The problem isn’t just that screens are bad for us, the problem is that the screens are too good. It’s not that phones can kill us or that our gaming PCs will make us forget to eat, but that in aggregate, the presence of an eternally “better” option, one of perfected leisure that hijacks every impulse in our minds to make us feel at peace, will never not seem preferable in comparison with the friction of the real world. Your family might say things that annoy you, dates might not go well, but a few more hours scrolling could take you anywhere.

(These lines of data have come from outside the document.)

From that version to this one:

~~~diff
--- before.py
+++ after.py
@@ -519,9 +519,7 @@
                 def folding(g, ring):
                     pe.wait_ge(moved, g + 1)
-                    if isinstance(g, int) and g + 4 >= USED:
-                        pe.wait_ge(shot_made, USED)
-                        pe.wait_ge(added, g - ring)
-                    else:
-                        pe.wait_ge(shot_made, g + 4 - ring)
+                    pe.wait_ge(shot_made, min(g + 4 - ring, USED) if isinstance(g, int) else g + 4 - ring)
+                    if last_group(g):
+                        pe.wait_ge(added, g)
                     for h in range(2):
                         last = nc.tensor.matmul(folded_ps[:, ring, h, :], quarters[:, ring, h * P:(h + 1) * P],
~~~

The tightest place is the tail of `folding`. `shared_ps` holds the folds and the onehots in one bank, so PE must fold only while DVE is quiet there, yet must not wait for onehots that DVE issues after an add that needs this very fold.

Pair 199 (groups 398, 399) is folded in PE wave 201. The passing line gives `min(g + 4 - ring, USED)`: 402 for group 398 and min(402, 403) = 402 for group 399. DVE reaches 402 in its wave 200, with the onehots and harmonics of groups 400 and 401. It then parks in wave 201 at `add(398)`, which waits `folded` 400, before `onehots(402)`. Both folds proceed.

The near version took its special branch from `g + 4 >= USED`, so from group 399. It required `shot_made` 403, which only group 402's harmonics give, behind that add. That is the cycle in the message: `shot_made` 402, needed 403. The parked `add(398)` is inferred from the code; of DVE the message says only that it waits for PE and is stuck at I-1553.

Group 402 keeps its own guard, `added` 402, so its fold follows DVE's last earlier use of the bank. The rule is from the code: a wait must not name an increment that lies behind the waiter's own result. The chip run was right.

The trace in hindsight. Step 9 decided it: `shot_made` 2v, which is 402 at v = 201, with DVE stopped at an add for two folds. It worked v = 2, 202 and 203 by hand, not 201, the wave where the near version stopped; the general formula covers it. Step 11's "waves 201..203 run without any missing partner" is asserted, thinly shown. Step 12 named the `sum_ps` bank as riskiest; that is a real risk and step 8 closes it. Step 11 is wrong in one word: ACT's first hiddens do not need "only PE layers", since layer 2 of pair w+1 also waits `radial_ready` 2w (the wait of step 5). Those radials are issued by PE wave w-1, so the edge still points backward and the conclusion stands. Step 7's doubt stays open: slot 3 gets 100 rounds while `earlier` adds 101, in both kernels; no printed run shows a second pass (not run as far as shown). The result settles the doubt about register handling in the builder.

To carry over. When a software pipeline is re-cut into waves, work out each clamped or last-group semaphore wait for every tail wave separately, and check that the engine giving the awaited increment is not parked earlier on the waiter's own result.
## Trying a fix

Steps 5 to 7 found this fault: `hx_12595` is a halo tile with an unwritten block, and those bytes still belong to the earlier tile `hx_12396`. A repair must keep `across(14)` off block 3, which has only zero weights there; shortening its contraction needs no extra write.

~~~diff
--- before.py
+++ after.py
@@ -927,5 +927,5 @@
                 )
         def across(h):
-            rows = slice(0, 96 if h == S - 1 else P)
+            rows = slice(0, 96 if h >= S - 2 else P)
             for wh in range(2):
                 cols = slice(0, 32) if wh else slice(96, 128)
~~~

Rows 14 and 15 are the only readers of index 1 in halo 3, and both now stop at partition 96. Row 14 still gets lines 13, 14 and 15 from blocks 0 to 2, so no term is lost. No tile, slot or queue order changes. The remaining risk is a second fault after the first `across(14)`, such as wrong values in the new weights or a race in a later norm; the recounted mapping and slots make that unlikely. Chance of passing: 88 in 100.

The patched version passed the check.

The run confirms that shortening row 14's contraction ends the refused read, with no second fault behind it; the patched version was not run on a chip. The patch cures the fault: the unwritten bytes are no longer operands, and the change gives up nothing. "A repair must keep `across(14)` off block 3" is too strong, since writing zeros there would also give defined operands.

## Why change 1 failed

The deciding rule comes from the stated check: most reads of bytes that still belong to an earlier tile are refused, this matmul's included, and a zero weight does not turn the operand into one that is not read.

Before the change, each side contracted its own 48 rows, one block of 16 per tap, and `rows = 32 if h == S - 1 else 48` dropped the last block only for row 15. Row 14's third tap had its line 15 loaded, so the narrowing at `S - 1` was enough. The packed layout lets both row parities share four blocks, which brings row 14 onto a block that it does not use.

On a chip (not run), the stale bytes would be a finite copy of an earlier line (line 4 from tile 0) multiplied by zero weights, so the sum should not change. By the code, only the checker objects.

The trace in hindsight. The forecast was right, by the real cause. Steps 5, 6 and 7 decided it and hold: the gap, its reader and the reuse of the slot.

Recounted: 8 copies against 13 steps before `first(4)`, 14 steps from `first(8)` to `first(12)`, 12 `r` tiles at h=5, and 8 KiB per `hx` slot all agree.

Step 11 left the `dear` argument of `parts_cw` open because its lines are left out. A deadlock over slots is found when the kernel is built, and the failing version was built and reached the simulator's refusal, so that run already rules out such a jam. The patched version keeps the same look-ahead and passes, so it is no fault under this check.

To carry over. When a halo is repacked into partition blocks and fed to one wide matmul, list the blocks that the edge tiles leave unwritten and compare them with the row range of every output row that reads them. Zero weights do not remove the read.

Brain worms, irony poisoning, we’ve given the new sickness of the internet a lot of cute little names but what it really boils down to is a surrender of the self. Like any good addictive substance, the internet promises oblivion to those who seek it. When we scroll, we are gone. We’re not embodying ourselves or experiencing things from our own perspective. Instead, we’re living as an eternal voyeur, a silhouette in a dark theater.
We will never get to that white hot core of the internet but if we aren’t careful, we’ll waste our lives chasing after it. Life will become like an episode of streaming television, something that plays in the background while we space out. When we finally do look up, we may well realize that the entirety of our physical lives was deferred to a tertiary plane of attention. Turns out that if you spend life second screening, there is no first screen, no primary focus. There is just a person’s perception, all they’ll ever know of the world, being asymptotically divided over and over again until it’s spread so thin it may as well have never existed.



As someone very much in the latter stages of “watch, but very rarely post”, this once again absolutely nails it. Social media increasingly feels like such a transparency poor simulacrum of any form of interaction, even in advertising and algorithm free settings such as Mastodon. The dopamine hit has long since gone - it’s just habit at this stage
I personally have very limited real world social opportunities (chronic illness/low spoons), so I think there’s still value in “room scale” environments, such as group chats or Discord, but that feels different - for me at least, there’s thankfully not the same reflexive urge to refresh to see what’s next.